You just don't know with kids.
So at what point did you realize, you know, I got this right, too.
It worked out.
Yesterday.
I'm guessing before yesterday.
Yeah, that's right.
As long as they keep phoning me, it's, anyway, what was your question?
The call from the prime minister's office.
Who called?
First, the attorney general called.
Erwin Kotler called.
It was a very interesting time, as you may remember.
There were two vacancies in 2004.
The press, you wouldn't remember this, Jacob,
but the press was very committed to my not getting one of those two spots.
I was very controversial.
I'm just going to say, as sort of the,
member of the press here. I'm not sure that's completely accurate. The printed press was very
clear in, I'll give you an example. There was an article after the Kentucky Derby. There were two
vacancies on the Supreme Court of Canada that occurred in February. No one expected them.
They were both resignations before age 75 by people who were very good judges and had every
expectation we thought that they would be there for a very long time. So nobody expected any
vacancies, let alone two of them. So this article is just one said it was the justice reporter
who later became a friend. After the Kentucky Derby, he, what is it called when you, when you
guess who's going to win and who? There's a sports term, isn't there? For,
when you guess which horse is going to win?
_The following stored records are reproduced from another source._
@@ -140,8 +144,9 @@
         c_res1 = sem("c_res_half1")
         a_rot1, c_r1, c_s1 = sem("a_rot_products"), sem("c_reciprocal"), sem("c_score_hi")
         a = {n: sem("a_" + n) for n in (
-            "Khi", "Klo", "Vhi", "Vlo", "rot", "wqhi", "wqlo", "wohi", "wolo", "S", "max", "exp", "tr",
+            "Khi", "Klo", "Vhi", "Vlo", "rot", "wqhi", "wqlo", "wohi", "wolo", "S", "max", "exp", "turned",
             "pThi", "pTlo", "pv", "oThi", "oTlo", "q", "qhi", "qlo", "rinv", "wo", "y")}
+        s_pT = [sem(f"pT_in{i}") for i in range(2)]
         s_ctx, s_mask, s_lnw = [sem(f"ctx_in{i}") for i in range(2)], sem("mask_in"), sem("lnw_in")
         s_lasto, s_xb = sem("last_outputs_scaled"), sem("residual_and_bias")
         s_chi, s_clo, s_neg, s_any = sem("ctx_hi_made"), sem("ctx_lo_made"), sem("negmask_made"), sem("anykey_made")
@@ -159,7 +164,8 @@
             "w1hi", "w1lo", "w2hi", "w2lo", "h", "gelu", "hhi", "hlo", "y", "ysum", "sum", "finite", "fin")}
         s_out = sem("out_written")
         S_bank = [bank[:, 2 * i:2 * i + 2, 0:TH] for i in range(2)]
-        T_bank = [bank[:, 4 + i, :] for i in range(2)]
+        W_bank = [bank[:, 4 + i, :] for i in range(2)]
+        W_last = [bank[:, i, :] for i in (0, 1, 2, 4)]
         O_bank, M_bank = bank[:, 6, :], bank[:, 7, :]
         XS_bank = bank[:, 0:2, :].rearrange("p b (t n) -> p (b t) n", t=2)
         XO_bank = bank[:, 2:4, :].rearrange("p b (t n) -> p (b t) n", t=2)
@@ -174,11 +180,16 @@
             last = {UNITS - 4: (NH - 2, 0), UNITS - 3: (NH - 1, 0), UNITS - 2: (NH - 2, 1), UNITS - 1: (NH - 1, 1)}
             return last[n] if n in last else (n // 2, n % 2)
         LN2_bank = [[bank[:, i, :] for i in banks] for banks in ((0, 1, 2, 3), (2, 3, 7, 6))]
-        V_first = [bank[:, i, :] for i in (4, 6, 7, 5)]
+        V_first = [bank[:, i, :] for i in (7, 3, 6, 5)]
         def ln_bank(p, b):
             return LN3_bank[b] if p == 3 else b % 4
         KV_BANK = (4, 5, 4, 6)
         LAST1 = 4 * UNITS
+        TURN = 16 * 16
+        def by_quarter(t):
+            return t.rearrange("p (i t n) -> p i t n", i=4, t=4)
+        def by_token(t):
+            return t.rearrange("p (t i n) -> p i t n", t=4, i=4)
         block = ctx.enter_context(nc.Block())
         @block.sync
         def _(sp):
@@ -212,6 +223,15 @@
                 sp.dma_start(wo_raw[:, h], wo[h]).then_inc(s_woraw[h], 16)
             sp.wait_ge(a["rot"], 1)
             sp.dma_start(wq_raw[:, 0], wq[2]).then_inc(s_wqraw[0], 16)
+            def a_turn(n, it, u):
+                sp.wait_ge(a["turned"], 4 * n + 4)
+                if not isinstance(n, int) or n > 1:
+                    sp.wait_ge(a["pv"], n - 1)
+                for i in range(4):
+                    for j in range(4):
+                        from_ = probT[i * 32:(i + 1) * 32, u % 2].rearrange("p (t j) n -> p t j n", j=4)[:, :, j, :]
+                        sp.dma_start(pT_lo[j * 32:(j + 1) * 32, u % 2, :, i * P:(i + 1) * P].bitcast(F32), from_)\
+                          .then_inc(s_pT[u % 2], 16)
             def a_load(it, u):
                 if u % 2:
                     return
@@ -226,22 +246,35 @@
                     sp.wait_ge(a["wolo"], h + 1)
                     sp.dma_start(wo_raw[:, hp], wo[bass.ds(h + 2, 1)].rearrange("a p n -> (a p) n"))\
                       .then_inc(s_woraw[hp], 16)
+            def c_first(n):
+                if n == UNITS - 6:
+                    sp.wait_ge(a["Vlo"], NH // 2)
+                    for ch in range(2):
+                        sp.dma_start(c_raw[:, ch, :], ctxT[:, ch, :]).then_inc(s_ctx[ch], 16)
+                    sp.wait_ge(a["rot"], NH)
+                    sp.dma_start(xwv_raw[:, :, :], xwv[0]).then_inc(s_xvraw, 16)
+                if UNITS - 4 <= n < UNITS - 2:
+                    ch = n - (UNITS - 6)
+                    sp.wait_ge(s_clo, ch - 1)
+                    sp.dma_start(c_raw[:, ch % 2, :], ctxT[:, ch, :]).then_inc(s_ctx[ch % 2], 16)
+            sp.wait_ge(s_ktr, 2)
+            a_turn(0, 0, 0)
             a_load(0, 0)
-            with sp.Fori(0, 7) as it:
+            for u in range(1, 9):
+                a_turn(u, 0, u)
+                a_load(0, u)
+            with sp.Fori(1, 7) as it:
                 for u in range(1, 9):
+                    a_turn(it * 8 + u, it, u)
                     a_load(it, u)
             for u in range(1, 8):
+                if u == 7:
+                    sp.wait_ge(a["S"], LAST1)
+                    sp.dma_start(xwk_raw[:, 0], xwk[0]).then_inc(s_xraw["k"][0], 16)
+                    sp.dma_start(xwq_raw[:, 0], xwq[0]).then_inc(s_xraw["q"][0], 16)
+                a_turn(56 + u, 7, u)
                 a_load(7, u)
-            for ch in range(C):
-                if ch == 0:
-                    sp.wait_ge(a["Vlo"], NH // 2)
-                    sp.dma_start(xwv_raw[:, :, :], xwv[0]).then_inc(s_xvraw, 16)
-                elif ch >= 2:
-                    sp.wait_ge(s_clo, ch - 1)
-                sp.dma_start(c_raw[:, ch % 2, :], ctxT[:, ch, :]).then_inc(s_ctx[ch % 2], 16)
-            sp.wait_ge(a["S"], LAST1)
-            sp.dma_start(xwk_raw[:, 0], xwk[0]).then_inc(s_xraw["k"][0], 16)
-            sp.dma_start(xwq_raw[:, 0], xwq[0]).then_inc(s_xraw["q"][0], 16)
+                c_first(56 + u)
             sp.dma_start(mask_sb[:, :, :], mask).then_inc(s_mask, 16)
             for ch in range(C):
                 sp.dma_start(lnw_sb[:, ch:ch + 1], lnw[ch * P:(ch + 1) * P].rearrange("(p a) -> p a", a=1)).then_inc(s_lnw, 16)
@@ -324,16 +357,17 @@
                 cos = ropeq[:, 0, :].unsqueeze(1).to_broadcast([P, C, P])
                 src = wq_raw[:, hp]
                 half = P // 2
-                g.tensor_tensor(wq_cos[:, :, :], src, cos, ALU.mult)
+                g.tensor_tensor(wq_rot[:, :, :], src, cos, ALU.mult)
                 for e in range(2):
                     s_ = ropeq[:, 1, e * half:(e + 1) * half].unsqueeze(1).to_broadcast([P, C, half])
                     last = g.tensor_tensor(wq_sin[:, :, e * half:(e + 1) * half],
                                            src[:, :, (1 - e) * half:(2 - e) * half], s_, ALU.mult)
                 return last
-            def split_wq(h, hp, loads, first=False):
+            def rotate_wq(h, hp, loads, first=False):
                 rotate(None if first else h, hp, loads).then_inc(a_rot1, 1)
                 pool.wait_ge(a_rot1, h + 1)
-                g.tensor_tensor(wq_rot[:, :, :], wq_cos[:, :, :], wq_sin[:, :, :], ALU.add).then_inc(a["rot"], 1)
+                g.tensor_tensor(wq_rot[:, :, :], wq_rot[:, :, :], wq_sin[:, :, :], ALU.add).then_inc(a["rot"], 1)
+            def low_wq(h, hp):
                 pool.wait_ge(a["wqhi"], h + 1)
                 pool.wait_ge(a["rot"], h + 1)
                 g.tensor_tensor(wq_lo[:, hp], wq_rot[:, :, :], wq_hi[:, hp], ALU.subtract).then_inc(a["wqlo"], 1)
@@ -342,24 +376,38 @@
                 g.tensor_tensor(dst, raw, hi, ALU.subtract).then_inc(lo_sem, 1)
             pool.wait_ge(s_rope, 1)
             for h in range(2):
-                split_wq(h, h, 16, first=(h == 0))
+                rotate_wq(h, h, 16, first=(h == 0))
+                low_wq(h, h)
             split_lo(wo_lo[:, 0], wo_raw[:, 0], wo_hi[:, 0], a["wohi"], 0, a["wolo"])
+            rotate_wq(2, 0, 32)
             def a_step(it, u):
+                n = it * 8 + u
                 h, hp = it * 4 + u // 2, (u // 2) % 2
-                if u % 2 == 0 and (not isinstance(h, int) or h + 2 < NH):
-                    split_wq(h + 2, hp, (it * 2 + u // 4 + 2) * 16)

Yeah, it's betting, but...
Joccing?
They say the odds are, when they give the odds.
Oh, okay.
So the odds were that a woman named Louise Chiron was going to get it.
Those were the top odds.
She was an excellent judge.
And at the bottom, least likely to get it was me.
But you should say why.
I mean, those articles you're referring to, which I can see,
you're over now.
Those articles...
They were so mean to me.
They were so mean to me.
They asked the question,
they asked the question
whether somebody
as obviously high profile as you
who enjoyed being out and about
and having a good time.
And you were not one of these judges
who was a shrinking violent
and refused to be seen in public.
You were seen in public.
You enjoyed people.
You enjoyed going to things.
Whether that was consistent
with being the kind of judge
Canadians expected.
I think it was,
even deeper. It was probably that too. I mean, the one thing, you have to tell me whether that's
changed. You could be an exuberant male intellectual, and people are very comfortable. In fact,
they like you better because you've got the brain stuff, but you're also fun. Girls, I mean,
really, are you, can you be an intellectual and still love going out, love meeting people,
He's love, and I was one of those Gershwin people.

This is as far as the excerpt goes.